Gottlieb expressed her displeasure with Motrin’s ad campaign that she and others felt wasn’t supportive of new mothers and in a series of tweets expressed that “picking on new mothers is vile.” Her tweets set off a reaction that reverberated across Twitter and then the Internet and finally the mainstream press and it wasn’t until Monday that Motrin finally responded to the moms they were trying so hard to connect with but by then the damage was done http://www.web-strategist.com/blog/2008/11/17/motrin-mothers-groundswell-by-the-numbers/ .In just a weekend, the mommy bloggers had mobilized and expressed their anger in their own blogs, on Twitter, on FaceBook where they created a “Boycott Motrin” Group, on YouTube where they added their own videos, as well as on Flickr. That same weekend the controversy was picked up by mainstream media including the New York Times http://parenting.blogs.nytimes.com/2008/11/17/moms-and-motrin/?scp=1&sq=Motrin%20Moms%202008&st=cse
The title alone of the first post should get your attention if you still think you can sit social media out. In her first post, Gottlieb clearly lays out the steps of how anyone with a blog and or a Twitter account and a handful of followers can take aim at a corporation. Jessica’s steps consist of:
1) Timing is everything: Large corporations close up in the evenings, and many are completely checked out on weekends. If you post something critical of them on a Friday evening, you have a two to three day head start on your buzz versus theirs.
2) Ask readers to take an action and report back: When you post about the evil corporation be sure to ask your readers to do something other than just read. Ask them to call or email (letter writing campaigns have gone the way of the brontosaurus).
3) Track and share the momentum: Set up a google alert. If you’re asking people to say #xyzstinks then you will want updates as quickly as possible so that you can support people who write #xyzstinks. As people are writing be sure to share it in public forums like Twitter, Stumbleupon, Facebook and Digg.
4) Go multimedia: Really, multimedia doesn’t mean internet, TV and radio. Multimedia (in our frame of reference) means text, audio and video. Post your message to your blog, to cinch, and to YouTube.
5) Get redundant: Stay on message and repeat it ad nauseum. I recognize that after a day or so it’s unlikely that you will care any longer, but stamina is everything. Constant blog posts in every blog you contribute to are key. Repeat steps one through four tirelessly.
As a PR professional, I recommend that companies pay attention to all of these steps but also take a closer look at step 1 –“Timing is everything.” Companies still naively think that if they have bad news that they are required to release they need to drop it on Fridays after the Stock Market closes. Depending on who you are and what you have to announce that just won’t fly anymore. You may think you are pulling a fast one on the traditional press that follows your company but you won’t be pulling a fast one on the bloggers that work 24/7. In addition, the tradional press may also spend the weekend digging up more to include in their story. And like Motrin, you might end up with quite a mess on your hands before the weekend even wraps up.
Maybe you might be thinking that since your company is B2B you don’t need to worry about a possible “groundswell” catching up to your company. Sure you want to bet on that? Jessica’s steps can be used just as easily to target B2B companies as easily as they can be used to target B2C companies.

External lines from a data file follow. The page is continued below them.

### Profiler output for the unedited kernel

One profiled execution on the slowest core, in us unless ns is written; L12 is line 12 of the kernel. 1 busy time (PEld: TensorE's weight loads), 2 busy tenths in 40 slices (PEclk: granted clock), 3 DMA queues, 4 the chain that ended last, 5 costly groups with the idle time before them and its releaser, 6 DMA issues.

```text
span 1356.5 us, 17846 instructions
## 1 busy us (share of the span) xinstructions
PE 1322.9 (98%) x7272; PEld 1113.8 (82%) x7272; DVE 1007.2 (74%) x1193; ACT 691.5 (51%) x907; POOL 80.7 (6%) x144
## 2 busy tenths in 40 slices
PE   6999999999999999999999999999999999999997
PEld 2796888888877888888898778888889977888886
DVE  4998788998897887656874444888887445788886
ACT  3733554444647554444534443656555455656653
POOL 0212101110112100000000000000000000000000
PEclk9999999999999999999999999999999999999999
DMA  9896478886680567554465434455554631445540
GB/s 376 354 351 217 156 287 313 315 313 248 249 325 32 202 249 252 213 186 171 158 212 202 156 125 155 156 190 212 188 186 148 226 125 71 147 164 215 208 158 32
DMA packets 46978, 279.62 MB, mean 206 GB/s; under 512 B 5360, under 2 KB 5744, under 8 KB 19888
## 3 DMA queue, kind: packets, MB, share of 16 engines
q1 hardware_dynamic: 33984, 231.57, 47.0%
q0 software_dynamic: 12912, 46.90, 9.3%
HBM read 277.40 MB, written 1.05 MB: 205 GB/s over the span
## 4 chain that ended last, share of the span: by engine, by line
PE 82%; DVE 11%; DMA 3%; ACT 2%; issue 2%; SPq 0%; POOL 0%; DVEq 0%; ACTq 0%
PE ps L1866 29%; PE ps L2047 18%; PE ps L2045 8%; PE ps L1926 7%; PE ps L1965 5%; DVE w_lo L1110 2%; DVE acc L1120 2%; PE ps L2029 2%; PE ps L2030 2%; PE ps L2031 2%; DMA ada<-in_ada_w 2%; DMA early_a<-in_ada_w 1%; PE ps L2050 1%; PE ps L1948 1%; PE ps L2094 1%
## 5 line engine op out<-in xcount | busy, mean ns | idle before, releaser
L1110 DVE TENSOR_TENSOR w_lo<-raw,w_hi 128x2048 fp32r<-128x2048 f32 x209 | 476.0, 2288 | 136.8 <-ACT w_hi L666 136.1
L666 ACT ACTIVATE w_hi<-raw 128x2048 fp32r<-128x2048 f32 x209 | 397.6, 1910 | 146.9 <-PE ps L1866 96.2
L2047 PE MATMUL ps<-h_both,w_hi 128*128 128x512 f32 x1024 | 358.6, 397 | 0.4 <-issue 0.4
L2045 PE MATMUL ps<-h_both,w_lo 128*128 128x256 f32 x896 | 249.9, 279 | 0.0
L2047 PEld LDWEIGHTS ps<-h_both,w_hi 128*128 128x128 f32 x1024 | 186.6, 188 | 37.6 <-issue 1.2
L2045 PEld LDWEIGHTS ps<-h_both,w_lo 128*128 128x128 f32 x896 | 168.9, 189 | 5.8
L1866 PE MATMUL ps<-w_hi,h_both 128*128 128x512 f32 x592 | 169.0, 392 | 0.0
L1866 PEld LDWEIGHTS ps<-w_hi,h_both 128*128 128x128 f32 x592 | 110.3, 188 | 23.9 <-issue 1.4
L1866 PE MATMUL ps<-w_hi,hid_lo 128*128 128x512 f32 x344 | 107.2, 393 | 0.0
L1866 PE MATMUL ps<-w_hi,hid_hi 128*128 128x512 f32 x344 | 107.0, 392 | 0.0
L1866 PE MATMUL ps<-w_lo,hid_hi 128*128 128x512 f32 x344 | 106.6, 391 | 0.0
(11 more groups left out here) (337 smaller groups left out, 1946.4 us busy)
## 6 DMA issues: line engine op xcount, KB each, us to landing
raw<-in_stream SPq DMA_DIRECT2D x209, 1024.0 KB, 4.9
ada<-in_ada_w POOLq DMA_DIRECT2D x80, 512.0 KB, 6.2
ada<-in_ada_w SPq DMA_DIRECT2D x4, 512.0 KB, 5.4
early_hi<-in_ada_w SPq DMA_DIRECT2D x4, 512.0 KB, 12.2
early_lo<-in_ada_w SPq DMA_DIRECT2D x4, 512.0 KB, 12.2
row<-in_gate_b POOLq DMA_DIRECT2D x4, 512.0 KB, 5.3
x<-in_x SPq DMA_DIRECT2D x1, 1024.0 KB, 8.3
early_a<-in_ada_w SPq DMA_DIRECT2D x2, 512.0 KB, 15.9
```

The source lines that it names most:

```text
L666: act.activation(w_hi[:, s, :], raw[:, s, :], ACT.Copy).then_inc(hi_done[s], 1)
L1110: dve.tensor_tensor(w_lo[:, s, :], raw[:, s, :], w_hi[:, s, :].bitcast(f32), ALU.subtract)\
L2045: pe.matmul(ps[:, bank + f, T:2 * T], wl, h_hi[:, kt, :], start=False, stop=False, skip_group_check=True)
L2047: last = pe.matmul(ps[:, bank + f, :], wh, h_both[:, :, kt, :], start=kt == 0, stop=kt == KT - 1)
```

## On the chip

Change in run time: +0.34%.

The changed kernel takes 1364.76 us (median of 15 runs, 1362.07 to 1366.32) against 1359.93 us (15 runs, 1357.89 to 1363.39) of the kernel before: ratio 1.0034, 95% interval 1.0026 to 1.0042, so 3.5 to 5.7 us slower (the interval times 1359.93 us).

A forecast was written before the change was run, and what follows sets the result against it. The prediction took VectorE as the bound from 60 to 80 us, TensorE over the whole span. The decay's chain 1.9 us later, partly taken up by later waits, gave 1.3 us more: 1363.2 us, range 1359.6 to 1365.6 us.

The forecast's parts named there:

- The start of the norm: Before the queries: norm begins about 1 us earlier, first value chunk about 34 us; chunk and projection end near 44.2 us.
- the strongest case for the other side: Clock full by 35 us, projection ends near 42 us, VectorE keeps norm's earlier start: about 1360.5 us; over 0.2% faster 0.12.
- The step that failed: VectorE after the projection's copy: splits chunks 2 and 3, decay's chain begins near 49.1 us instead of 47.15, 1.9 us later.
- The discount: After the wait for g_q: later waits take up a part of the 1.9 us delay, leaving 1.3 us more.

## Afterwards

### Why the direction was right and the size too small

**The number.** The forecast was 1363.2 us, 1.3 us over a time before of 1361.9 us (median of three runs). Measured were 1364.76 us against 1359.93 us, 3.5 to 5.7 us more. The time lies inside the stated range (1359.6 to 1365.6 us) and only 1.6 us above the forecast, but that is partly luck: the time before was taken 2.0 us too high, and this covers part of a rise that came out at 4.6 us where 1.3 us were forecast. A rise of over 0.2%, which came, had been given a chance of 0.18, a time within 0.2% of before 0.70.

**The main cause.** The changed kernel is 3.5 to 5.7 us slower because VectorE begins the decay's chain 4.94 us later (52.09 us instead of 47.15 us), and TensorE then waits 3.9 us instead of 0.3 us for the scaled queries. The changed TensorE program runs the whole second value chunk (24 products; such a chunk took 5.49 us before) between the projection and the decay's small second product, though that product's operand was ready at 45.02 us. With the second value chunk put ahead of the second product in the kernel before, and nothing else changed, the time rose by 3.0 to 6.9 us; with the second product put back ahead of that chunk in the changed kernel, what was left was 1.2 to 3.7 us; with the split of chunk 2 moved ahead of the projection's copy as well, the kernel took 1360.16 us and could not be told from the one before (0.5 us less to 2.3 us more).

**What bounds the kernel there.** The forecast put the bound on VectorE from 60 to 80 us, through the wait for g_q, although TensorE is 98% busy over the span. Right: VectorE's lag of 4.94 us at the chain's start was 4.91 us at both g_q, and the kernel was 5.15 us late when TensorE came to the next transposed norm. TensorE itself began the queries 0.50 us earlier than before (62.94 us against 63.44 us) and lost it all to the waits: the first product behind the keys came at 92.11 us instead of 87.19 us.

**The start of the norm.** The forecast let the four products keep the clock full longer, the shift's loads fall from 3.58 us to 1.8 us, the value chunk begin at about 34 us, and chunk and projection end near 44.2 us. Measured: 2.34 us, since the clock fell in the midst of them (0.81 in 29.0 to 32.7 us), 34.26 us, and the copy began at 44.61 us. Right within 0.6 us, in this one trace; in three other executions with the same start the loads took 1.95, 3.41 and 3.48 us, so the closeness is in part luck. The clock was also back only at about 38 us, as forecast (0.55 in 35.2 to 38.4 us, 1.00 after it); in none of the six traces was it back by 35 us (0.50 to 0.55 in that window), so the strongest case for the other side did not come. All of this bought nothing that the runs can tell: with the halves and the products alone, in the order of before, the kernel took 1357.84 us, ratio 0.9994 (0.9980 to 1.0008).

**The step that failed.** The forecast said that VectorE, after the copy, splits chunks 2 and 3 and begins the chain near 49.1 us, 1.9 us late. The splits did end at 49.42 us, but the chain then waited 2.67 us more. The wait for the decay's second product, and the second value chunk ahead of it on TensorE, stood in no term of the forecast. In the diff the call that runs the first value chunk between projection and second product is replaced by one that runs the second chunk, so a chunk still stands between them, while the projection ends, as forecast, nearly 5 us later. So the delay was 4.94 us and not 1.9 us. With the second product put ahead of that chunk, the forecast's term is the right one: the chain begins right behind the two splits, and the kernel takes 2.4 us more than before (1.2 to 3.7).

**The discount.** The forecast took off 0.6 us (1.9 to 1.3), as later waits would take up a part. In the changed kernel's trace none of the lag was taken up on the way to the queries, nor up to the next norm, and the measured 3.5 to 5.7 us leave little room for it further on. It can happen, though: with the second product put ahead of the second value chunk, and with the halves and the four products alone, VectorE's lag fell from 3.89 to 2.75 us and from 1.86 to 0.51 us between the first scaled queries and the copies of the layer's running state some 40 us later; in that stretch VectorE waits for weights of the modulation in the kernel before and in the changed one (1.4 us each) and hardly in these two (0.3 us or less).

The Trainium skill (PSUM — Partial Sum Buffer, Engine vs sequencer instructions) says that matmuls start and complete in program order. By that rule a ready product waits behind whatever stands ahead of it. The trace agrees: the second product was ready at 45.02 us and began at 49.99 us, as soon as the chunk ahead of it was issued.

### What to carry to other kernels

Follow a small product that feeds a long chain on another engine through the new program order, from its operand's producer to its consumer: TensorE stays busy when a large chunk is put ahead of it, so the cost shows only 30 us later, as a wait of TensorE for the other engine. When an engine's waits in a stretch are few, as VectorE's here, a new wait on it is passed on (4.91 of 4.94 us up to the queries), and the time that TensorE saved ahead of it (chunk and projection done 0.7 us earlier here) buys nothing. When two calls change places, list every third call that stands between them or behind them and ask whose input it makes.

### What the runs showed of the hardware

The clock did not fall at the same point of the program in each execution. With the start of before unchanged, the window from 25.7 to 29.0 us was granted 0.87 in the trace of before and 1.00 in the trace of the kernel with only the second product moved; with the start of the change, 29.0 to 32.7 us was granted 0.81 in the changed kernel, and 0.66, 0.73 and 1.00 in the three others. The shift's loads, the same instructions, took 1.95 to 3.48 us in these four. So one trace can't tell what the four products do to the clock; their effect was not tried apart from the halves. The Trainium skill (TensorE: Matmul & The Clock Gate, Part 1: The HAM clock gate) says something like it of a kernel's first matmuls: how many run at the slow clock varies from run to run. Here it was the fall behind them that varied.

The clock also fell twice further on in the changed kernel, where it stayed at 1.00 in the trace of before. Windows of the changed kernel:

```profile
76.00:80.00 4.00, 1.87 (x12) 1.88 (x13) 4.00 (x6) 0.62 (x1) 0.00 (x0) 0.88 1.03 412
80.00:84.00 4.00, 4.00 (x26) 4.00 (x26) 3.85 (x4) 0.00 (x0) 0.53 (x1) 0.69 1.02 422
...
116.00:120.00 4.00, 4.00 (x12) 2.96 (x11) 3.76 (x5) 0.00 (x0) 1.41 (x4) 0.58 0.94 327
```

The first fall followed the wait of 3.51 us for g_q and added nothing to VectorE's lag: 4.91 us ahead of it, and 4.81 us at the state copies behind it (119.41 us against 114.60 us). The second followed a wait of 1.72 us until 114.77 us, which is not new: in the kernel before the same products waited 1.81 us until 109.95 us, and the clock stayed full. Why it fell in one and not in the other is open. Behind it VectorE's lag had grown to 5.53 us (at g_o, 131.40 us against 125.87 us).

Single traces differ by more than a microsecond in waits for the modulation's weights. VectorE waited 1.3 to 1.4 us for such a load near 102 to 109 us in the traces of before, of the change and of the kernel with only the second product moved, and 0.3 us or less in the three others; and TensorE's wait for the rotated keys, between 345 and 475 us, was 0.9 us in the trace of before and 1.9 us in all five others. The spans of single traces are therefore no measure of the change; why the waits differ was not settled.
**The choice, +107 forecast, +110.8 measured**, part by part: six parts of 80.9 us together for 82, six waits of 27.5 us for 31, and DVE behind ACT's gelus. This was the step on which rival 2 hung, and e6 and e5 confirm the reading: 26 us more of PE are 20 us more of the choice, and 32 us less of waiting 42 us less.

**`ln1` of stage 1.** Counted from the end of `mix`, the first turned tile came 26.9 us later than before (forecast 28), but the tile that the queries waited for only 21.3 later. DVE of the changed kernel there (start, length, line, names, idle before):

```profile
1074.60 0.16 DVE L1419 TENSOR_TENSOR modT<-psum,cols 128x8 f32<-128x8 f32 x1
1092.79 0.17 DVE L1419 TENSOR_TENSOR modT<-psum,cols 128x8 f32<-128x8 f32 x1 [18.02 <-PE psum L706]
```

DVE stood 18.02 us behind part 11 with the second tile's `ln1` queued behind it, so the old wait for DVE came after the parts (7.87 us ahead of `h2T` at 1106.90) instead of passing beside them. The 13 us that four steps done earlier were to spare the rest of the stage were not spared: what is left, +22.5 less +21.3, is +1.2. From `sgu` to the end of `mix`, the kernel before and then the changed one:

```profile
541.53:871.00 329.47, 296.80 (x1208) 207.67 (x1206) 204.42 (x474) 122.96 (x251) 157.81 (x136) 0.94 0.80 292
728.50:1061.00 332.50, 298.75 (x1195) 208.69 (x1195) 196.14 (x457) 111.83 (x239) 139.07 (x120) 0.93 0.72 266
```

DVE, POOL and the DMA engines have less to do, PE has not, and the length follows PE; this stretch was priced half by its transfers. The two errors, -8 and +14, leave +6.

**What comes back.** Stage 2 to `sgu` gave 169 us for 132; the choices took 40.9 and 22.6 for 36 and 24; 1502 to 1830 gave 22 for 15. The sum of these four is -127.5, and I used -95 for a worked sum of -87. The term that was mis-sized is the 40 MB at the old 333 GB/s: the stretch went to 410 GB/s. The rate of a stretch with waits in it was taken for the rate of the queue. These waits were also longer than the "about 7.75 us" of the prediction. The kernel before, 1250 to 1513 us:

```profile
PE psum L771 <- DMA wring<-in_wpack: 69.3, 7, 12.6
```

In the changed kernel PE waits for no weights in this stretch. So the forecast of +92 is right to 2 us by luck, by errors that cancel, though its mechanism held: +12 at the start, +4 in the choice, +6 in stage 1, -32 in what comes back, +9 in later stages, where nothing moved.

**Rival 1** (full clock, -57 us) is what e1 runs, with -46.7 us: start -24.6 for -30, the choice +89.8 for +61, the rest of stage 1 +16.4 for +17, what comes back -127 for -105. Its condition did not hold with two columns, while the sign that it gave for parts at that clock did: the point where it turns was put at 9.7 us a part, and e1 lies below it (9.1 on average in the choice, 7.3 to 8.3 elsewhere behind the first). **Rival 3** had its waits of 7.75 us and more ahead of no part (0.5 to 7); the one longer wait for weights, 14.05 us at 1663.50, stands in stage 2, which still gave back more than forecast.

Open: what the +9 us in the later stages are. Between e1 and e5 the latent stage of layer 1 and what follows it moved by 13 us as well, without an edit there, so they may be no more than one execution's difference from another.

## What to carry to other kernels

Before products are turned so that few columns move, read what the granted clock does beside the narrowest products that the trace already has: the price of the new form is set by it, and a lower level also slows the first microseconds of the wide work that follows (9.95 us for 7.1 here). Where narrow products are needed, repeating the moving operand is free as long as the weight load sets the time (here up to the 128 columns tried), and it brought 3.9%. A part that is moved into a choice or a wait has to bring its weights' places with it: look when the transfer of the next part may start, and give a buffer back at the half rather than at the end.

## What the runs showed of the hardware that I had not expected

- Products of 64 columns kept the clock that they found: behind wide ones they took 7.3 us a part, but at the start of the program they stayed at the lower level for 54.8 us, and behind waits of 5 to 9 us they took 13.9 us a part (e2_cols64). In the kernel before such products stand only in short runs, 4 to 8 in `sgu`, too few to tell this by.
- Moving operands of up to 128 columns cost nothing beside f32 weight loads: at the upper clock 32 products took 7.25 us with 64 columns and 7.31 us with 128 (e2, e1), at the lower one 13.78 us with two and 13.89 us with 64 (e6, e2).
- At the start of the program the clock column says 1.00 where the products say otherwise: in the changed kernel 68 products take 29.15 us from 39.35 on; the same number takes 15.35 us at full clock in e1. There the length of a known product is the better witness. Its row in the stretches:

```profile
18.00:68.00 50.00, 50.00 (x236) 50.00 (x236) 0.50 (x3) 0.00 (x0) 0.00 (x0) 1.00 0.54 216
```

If her first post gave you pause, then her second post “Six Tips for Brand Managers Who Might Be Afraid of Bloggers” can serve as a road map to get your company moving. Gottlieb recommends:
1. Build Social Capital early and often: The best way to make sure you never have a big problem with bloggers is by participating in their discussions before the drama.
2. Do not hand social media over to interns: Interns are adorable, and I recognize that businesses need them for things like answering phones and fetching coffee. However, when your intern is in charge of your facebook page you’ve just handed the keys over to someone who was probably delivering pizza last month.
3. Monitor your brand round the clock: Small businesses do it, because they have to. You need to also. It doesn’t have to be one person, but at the barest minimum a google alert with YourBrandHere and boycott, sucks, or criminal as a keyword will keep you informed of a tempest brewing.
4. Respond truthfully: One big criticism of of the Motrin fiasco is that the apology wasn’t sincere (authentic).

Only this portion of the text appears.